Commanders and leaders
- John M. Schofield * Jacob D. Cox: Braxton Bragg

Units involved
- Cox's Provisional Corps: Department of North Carolina

Strength
- 12,000: 8,500

Casualties and losses
- 1,257: 1,500

= Battle of Wyse Fork =

1865 battle of the American Civil War

The Battle of Wyse Fork, also known as the Battle of Kinston, was fought in the Carolinas campaign of the American Civil War, resulting in a Union Army victory.

==Background==
At the end of February 1865 the port city of Wilmington had fallen to Union troops under the command of Maj. Gen. John M. Schofield. Schofield was then to move his forces inland from the coast and join with Maj.
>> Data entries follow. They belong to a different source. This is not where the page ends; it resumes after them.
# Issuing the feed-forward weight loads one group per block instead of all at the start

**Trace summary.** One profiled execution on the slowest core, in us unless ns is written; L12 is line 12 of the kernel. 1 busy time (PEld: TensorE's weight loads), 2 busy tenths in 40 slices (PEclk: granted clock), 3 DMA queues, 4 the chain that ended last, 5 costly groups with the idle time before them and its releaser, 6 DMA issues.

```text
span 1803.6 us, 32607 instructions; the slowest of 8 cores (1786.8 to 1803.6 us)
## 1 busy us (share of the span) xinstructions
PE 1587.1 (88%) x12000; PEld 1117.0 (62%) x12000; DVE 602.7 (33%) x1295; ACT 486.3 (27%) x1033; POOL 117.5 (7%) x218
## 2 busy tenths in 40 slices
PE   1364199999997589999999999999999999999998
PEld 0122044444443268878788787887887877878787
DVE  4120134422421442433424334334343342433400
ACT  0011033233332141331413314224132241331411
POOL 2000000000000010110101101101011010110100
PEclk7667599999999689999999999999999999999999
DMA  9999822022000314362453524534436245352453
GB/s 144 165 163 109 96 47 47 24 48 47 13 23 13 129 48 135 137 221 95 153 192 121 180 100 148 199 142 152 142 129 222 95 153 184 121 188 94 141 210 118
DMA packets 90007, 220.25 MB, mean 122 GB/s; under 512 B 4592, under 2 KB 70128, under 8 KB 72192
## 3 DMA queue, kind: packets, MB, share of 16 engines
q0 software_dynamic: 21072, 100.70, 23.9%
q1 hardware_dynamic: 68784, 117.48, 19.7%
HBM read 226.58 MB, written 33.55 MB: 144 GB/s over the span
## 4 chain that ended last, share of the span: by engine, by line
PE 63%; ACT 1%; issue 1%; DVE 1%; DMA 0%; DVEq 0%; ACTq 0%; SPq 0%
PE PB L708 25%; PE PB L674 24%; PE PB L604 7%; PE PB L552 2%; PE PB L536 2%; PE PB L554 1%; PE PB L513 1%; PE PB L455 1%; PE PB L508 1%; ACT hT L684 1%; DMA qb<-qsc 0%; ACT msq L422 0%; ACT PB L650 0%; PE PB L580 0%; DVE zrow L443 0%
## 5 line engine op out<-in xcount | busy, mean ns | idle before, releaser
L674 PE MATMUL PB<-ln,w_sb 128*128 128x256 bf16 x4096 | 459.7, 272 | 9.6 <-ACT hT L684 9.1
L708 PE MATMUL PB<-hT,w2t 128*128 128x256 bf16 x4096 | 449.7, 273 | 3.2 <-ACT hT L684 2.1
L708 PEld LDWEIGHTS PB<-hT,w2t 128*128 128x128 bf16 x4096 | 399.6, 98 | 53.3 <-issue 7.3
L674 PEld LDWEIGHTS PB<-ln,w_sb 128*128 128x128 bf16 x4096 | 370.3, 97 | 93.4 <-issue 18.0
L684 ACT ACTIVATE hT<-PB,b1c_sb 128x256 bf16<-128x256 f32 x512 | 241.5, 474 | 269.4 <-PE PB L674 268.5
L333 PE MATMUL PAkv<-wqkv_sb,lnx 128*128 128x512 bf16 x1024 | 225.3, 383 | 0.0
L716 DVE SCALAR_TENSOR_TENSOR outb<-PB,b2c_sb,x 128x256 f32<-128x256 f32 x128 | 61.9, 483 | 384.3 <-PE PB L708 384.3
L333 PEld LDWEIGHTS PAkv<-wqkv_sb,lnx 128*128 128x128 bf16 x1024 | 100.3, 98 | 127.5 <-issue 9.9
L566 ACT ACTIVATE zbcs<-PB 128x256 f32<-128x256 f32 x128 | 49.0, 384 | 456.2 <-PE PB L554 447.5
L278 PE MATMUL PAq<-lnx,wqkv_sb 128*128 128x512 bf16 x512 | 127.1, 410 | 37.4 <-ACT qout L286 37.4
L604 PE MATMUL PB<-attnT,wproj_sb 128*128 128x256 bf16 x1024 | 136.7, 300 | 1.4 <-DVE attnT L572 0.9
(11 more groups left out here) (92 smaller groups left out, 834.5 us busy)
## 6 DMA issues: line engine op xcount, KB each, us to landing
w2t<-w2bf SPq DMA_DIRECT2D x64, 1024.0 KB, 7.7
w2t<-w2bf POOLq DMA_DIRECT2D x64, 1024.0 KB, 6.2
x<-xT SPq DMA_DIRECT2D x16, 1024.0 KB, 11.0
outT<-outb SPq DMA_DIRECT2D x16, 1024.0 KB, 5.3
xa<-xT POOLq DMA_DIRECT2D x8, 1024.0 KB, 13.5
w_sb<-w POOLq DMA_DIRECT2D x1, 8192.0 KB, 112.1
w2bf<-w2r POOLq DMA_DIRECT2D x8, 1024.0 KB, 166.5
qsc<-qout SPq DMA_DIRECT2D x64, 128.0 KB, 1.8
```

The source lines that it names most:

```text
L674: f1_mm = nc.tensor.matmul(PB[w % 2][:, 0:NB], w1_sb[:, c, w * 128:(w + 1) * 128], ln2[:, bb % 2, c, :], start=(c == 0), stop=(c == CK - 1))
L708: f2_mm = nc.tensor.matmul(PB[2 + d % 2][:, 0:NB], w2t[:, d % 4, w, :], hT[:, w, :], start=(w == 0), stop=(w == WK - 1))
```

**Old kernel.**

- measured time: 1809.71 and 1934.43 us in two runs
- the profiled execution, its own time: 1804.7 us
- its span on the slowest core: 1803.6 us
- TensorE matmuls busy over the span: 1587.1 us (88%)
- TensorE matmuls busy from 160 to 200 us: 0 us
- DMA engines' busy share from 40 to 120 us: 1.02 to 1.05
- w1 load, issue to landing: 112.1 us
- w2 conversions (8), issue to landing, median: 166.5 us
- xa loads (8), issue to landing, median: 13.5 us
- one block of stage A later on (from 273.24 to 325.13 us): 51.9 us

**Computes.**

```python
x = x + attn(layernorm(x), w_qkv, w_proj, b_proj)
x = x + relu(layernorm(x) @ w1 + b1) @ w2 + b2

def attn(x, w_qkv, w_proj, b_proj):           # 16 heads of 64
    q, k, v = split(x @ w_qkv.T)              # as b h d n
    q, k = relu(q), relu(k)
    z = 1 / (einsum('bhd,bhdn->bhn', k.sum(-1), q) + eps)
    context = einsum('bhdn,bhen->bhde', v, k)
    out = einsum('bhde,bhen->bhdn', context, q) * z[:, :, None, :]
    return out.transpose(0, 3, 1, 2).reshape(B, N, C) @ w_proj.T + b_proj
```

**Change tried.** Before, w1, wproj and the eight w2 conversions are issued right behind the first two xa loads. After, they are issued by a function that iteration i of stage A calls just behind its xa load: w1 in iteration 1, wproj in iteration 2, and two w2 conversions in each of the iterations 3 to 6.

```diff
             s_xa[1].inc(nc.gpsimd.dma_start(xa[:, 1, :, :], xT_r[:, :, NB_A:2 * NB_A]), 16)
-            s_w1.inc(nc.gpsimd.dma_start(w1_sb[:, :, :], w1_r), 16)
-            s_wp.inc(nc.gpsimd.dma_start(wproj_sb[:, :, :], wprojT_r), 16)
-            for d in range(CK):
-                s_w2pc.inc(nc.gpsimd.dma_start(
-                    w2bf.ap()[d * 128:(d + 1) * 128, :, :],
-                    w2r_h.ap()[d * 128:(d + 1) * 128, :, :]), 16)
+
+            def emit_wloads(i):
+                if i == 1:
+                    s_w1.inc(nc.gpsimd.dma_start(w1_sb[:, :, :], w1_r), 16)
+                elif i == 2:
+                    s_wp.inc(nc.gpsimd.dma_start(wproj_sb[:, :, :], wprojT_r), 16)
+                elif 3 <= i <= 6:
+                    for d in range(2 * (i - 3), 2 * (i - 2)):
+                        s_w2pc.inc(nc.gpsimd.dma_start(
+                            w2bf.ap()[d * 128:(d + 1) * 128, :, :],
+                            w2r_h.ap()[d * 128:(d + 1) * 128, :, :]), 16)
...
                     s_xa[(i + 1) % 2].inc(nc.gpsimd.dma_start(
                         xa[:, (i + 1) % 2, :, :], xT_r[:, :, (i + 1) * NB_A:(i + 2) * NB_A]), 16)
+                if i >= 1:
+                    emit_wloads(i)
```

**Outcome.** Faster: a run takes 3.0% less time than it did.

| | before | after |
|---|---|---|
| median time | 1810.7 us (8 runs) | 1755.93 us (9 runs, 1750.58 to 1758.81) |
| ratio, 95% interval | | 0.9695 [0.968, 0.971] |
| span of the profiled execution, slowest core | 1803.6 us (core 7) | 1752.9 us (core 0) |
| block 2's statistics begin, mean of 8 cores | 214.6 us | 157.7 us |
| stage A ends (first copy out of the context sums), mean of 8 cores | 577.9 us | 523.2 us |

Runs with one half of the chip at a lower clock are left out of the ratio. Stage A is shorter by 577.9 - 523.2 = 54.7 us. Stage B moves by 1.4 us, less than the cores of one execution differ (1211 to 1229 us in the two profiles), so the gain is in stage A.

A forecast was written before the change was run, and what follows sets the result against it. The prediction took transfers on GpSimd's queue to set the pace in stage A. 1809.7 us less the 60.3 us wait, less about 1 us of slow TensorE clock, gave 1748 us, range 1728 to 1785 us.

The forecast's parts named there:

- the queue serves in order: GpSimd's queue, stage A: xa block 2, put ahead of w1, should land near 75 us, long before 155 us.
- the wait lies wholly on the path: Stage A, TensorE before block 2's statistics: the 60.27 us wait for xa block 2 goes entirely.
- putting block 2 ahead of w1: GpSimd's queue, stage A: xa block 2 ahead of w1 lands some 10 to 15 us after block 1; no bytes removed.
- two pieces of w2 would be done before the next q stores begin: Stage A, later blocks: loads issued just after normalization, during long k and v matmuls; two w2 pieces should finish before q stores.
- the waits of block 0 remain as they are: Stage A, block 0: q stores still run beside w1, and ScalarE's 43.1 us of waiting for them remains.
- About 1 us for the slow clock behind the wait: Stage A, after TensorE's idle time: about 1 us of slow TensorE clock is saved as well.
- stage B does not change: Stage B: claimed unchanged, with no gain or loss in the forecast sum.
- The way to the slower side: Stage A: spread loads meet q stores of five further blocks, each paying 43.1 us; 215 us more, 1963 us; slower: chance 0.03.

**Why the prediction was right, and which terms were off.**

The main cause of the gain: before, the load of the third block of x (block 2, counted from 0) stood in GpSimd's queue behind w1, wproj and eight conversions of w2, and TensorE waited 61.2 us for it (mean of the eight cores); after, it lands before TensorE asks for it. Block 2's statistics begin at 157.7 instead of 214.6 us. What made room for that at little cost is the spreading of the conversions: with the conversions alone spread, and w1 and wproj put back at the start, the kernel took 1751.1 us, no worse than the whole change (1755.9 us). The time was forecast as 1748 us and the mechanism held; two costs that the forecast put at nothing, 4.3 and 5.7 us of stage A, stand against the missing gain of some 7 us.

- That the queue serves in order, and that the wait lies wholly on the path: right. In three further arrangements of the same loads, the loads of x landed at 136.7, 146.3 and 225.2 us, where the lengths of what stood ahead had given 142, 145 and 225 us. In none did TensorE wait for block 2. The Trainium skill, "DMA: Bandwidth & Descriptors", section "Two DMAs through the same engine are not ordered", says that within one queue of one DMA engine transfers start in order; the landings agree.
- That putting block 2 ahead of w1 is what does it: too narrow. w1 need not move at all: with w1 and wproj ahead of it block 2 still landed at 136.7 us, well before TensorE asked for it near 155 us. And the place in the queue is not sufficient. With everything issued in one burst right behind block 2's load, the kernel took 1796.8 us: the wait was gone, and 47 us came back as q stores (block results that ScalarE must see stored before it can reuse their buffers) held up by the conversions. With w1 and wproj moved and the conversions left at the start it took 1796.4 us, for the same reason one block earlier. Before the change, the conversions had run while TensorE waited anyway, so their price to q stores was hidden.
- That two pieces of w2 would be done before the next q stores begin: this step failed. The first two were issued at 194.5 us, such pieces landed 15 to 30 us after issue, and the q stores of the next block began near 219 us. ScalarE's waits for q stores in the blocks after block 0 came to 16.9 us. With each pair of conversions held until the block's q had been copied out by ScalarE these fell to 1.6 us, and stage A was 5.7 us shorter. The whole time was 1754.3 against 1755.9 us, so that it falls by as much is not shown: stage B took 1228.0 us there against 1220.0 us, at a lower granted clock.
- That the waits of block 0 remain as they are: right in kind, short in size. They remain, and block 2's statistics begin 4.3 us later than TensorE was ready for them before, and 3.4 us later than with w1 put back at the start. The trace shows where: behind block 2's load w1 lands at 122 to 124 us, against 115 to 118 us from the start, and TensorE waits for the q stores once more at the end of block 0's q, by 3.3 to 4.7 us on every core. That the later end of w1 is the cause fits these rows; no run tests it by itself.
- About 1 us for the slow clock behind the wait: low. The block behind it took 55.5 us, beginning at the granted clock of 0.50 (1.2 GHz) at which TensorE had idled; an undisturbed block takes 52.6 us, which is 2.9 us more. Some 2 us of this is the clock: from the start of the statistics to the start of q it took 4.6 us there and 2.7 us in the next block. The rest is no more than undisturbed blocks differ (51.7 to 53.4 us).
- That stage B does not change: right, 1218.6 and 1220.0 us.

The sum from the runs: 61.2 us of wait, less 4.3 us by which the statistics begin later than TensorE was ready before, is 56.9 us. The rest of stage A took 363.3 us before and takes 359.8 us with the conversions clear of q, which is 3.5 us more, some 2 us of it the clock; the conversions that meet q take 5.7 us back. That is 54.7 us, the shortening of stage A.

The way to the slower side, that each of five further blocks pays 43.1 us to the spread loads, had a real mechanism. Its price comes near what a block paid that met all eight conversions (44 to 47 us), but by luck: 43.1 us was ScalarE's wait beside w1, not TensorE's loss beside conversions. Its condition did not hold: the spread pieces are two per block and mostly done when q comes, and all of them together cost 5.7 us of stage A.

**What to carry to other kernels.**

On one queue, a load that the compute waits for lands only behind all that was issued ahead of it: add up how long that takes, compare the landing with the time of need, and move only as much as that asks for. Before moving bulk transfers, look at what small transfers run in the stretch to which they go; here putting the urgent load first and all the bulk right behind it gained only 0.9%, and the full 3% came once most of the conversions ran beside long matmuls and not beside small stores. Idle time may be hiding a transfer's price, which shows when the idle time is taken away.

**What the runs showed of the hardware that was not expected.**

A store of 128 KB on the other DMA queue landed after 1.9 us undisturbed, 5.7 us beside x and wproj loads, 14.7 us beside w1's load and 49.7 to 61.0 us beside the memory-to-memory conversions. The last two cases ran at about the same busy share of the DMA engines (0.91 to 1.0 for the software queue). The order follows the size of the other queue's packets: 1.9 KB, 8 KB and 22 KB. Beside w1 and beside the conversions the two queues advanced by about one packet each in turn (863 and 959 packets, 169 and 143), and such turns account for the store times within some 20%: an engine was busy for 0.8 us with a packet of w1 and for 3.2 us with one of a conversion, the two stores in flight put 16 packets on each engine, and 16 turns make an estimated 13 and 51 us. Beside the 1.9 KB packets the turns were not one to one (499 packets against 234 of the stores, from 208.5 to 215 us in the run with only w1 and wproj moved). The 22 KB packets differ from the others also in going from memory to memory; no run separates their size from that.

Gen. William T. Sherman's forces at Goldsboro, North Carolina, where three Union armies would move against a Confederate army being gathered under Confederate General Joseph E. Johnston. Schofield, with the units from Alfred Terry's Expeditionary Corps, moved north from Wilmington, while Maj. Gen. Jacob D. Cox took his XXIII Corps division and sailed up the coast and landed at New Bern, North Carolina.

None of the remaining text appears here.